How to discuss the Corona impact on your company with VCs?
In light of the current crisis, there are already numerous tips moving around on how to manage startups — as well as mature firms — to pull through the economic downturn. Yet another crucial aspect for startups has gathered little attention — investor communication. What to communicate to existing investors, and what to focus on when the crisis hit just in the middle of raising a new round?
Before moving to some common risk factors that can often go unnoticed, we start with some simple guidelines and aspects to cover when preparing for an investor call:
- Create a plan on how to extend your runway, preferably to at least 12 months.
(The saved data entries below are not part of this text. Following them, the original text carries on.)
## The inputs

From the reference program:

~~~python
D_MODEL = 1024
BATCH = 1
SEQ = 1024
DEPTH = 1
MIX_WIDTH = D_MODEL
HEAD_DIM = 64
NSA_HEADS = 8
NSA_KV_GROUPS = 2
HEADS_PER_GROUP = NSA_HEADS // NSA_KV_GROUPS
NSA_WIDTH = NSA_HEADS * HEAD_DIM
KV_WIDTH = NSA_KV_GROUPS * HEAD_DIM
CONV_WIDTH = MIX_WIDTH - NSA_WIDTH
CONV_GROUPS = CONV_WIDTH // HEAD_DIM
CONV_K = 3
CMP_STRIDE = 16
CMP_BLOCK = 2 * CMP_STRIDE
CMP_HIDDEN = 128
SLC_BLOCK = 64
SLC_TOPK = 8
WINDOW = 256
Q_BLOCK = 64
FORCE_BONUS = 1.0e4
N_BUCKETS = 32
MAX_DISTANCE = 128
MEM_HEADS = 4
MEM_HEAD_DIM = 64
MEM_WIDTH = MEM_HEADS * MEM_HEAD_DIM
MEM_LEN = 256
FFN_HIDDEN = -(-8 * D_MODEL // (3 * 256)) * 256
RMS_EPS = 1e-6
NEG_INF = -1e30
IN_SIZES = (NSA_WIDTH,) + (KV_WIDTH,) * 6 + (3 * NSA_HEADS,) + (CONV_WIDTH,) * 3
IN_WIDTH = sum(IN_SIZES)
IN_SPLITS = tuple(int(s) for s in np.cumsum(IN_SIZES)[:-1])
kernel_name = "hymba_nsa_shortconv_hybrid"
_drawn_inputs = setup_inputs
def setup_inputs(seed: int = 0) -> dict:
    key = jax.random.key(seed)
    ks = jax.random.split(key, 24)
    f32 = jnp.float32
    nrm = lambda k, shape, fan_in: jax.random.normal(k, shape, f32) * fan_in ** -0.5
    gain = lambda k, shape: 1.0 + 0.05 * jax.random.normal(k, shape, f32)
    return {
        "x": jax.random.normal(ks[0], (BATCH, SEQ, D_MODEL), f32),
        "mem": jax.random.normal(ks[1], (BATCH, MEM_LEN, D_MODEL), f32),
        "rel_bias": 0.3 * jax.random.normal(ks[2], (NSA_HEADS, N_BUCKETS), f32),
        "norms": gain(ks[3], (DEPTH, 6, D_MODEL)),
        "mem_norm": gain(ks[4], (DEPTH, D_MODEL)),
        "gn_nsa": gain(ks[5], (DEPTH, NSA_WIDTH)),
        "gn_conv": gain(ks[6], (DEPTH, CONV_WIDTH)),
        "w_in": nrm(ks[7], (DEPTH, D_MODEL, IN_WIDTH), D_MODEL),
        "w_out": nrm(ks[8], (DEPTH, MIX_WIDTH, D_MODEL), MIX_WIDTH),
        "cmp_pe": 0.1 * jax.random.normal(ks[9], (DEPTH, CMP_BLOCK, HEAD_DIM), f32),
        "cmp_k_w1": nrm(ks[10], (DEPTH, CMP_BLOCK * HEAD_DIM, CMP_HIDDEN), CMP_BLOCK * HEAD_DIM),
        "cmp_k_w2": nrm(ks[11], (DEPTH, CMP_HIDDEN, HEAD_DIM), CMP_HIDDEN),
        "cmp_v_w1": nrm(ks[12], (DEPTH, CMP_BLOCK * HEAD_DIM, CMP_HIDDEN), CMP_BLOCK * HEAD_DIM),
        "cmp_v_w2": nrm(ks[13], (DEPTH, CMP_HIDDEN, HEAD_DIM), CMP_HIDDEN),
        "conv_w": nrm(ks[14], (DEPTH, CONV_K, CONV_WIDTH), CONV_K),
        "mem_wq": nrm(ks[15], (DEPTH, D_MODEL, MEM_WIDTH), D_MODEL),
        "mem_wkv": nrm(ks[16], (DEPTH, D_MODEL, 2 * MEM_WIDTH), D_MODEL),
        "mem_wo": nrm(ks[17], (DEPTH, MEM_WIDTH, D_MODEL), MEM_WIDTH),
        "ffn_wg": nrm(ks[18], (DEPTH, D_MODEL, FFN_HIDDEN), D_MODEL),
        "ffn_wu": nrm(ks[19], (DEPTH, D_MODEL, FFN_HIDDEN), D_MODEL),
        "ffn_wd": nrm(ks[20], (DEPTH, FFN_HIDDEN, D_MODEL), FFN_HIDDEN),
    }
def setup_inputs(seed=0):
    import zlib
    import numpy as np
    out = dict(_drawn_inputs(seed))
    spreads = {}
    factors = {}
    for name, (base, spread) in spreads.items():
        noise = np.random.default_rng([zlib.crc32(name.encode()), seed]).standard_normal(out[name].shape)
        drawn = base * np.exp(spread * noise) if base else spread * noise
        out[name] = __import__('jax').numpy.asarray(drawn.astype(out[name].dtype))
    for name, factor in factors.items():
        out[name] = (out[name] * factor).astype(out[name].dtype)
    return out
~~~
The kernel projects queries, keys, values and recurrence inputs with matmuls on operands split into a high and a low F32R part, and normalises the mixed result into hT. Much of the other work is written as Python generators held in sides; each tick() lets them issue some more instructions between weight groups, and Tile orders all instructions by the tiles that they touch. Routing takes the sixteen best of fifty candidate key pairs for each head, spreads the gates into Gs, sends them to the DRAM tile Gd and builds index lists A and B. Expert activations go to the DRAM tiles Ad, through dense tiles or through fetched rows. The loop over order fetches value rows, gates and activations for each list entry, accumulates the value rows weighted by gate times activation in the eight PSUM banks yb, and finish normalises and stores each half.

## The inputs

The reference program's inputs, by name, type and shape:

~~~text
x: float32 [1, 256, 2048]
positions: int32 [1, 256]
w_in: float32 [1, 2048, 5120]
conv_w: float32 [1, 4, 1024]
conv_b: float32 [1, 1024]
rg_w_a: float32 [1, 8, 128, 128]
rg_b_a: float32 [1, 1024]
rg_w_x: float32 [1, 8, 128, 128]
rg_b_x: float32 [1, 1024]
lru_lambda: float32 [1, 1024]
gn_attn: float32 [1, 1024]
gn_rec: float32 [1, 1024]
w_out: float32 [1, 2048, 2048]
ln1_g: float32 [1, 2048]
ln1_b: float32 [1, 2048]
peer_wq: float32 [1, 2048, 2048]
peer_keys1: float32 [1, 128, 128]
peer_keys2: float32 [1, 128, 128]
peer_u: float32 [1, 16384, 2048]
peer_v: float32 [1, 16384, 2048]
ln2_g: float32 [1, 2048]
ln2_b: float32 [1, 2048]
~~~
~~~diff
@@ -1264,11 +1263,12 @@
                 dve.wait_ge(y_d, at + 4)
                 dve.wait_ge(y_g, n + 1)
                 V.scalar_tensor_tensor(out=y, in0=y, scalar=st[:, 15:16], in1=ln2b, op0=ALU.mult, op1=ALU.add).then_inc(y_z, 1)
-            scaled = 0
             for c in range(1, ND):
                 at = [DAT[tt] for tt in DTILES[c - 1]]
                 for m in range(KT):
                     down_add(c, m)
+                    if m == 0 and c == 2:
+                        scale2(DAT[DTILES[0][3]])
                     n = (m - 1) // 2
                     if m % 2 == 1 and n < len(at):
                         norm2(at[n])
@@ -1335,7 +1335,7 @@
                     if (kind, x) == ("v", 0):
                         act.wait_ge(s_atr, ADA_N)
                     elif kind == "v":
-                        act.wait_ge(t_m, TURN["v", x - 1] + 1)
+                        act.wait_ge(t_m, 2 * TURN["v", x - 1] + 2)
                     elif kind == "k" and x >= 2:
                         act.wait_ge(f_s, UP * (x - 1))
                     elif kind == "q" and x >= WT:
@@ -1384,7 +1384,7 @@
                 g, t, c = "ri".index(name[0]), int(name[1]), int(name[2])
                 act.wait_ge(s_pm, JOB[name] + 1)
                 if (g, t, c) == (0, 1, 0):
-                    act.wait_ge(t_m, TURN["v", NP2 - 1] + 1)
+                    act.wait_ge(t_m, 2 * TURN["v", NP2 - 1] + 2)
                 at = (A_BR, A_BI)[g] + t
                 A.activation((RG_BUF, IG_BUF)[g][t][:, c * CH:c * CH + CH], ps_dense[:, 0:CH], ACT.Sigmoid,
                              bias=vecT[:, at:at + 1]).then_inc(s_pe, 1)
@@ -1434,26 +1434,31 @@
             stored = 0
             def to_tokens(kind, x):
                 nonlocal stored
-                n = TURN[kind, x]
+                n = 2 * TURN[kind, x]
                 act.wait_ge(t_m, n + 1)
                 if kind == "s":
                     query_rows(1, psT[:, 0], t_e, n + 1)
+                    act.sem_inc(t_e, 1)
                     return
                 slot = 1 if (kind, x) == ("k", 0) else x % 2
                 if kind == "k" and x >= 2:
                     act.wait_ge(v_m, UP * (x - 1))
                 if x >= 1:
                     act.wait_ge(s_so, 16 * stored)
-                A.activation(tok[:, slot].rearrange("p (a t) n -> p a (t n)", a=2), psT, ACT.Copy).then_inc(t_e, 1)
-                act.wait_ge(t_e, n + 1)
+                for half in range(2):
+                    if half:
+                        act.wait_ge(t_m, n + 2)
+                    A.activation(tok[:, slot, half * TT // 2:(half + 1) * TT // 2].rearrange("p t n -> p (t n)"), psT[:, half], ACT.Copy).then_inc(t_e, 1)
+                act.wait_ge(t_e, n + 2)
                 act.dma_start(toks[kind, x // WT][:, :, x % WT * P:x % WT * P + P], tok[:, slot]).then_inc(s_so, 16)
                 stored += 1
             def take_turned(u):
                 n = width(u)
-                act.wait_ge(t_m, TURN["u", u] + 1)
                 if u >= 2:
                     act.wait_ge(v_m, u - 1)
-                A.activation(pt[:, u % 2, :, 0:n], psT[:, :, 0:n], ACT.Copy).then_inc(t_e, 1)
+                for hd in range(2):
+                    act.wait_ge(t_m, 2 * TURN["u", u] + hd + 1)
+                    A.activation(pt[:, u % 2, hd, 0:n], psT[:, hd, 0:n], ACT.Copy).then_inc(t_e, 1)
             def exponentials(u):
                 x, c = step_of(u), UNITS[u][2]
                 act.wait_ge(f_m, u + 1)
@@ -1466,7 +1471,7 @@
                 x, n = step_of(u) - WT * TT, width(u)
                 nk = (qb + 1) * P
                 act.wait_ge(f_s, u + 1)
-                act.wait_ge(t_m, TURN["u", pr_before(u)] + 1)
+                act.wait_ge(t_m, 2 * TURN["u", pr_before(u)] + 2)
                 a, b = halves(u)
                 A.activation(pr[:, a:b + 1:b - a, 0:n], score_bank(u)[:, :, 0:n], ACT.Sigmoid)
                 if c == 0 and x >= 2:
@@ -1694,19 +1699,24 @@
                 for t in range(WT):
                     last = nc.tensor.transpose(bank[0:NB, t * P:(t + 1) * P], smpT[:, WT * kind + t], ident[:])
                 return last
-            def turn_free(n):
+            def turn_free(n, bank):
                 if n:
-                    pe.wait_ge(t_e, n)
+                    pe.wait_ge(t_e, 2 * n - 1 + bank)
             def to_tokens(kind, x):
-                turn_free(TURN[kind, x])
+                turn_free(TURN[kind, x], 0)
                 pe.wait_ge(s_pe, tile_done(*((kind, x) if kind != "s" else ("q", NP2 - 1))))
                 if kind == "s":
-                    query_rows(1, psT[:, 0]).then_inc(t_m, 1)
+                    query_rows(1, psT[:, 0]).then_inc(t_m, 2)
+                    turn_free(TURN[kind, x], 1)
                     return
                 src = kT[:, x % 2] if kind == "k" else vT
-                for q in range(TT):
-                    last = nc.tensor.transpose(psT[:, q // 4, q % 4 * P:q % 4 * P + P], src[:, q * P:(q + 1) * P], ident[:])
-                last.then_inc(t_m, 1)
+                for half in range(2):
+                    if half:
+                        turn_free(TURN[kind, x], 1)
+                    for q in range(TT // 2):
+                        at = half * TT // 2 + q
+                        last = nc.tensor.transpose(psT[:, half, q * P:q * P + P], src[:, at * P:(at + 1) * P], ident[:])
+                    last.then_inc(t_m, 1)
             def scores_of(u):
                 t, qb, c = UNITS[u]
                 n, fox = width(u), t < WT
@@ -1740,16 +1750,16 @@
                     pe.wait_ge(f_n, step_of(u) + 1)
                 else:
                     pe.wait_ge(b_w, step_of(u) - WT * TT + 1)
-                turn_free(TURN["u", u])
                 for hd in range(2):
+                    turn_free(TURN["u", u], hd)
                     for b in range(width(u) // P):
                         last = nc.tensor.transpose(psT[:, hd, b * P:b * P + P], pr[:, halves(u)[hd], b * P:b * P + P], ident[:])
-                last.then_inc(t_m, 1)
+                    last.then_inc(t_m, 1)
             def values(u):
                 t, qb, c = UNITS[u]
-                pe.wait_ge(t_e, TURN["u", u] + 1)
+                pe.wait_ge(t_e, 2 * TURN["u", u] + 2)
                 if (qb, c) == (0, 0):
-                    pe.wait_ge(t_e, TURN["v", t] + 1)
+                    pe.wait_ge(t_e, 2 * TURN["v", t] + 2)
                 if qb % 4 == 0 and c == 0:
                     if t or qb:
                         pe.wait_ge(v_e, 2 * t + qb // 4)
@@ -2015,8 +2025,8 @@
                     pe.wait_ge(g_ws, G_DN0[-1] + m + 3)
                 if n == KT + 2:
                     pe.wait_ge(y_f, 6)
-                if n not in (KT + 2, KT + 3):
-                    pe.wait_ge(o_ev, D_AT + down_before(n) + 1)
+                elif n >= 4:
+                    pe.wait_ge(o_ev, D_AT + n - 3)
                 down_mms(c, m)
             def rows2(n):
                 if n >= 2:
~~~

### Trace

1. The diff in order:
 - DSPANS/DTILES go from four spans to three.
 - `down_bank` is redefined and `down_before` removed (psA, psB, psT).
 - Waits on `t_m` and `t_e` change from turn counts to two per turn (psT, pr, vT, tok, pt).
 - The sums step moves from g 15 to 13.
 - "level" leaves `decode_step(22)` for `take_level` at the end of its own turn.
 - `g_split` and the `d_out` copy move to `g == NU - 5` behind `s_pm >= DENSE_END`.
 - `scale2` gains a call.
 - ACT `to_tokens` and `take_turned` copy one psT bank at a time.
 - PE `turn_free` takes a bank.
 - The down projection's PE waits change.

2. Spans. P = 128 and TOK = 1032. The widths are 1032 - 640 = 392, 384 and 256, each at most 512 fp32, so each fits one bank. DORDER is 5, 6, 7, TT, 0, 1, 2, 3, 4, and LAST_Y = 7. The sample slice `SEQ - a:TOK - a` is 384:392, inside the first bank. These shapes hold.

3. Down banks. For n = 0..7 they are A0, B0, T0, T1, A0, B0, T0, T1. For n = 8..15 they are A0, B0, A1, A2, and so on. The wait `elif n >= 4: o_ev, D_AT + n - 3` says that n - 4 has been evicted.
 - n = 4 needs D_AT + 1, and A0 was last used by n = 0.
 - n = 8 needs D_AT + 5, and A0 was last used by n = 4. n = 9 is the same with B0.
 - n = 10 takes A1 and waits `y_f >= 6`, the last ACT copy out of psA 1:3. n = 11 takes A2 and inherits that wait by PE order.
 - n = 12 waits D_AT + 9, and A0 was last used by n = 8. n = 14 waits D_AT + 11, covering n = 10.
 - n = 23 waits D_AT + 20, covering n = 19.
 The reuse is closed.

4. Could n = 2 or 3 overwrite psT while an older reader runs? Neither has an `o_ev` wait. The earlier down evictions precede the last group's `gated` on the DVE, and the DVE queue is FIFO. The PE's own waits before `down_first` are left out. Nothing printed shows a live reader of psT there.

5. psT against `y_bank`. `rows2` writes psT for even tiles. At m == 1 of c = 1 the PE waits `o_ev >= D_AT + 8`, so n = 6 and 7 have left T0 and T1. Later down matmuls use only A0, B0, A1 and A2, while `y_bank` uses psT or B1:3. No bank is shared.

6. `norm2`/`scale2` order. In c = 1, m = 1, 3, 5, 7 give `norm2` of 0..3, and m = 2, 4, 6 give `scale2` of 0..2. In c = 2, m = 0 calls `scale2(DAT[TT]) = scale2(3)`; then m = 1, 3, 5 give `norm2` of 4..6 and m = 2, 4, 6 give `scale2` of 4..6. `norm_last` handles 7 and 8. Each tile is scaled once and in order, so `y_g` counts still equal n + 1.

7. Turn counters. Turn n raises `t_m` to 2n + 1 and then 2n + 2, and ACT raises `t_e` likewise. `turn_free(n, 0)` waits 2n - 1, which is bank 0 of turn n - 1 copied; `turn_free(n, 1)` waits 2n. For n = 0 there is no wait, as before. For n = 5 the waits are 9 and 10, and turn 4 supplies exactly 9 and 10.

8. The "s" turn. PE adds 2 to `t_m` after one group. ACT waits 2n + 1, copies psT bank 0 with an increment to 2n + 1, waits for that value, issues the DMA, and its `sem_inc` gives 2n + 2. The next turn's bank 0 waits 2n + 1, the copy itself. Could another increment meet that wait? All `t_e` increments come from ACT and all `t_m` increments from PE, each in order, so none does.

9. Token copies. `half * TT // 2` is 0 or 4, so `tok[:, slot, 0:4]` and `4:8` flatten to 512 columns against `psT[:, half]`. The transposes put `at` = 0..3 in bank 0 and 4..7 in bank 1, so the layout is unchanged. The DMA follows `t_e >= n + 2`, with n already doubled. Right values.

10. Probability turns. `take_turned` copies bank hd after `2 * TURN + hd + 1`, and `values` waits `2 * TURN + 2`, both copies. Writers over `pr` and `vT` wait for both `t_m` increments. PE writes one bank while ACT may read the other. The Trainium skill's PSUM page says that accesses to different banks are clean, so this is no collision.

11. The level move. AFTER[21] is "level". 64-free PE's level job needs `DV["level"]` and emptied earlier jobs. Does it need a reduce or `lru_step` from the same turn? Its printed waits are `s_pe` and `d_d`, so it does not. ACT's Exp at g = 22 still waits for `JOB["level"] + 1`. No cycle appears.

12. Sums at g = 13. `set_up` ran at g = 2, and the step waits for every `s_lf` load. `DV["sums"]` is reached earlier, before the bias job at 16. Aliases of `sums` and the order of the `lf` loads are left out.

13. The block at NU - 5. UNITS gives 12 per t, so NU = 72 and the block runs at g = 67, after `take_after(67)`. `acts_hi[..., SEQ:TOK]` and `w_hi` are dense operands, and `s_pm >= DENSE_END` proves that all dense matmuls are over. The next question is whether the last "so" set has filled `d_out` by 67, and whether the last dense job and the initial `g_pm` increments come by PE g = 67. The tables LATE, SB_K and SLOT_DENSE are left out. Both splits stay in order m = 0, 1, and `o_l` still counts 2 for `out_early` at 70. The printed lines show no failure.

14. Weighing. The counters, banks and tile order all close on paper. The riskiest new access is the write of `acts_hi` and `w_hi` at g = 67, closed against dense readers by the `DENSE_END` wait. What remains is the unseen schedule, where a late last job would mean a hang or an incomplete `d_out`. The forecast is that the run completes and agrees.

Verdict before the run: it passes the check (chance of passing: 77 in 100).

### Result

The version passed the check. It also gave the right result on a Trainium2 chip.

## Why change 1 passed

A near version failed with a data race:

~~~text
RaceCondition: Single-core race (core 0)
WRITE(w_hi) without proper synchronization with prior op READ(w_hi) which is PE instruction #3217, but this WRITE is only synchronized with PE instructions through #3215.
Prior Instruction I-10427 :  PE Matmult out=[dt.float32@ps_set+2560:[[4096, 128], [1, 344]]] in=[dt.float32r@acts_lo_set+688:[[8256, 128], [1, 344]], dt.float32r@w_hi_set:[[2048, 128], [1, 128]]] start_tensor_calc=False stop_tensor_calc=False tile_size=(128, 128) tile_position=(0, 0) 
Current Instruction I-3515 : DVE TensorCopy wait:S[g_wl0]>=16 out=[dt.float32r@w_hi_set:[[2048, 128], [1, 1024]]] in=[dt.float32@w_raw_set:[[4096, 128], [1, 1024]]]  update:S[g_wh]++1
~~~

It can include activities like asking your landlord to cut the rent, reducing marketing or referral program costs, refocusing product development only on activities that generate revenues in short term, putting new hirings on hold, or cutting salaries or personnel. Also, you might be able to make use of some of the government support for extending your runway. Learn about the opportunities offered in the form of loans, grants and subsidies. We have provided some links on this topic at the end of this post.
- Know your way to breakeven. A mere figure of an extended runway won’t help — investors value breakeven forecasts that are backed up by a sufficient scenario analysis. This could mean putting together plans A, B and C in case the crisis becomes longer than expected, or the prospects for additional funding worsen.
- Ask your peers and investors. Many of our suggestions are based on experience from our portfolio companies, which illustrates the benefits of knowledge-sharing. The tips are even more useful when exchanged among peer companies that follow the same business model (SaaS, marketplace etc.) Sharing is caring.
- Tough times don’t last, tough teams do. That said, a good crisis strategy also considers an action plan for recovery once the crisis is over. An important note here is that companies who have recently capitalised or have otherwise retained some financial buffer by the end of the crisis have a head start in restarting the operations, since many of the competitors might have disappeared or severely weakened by the crisis. Also, extra cash buffers enable companies to pivot, if feasible.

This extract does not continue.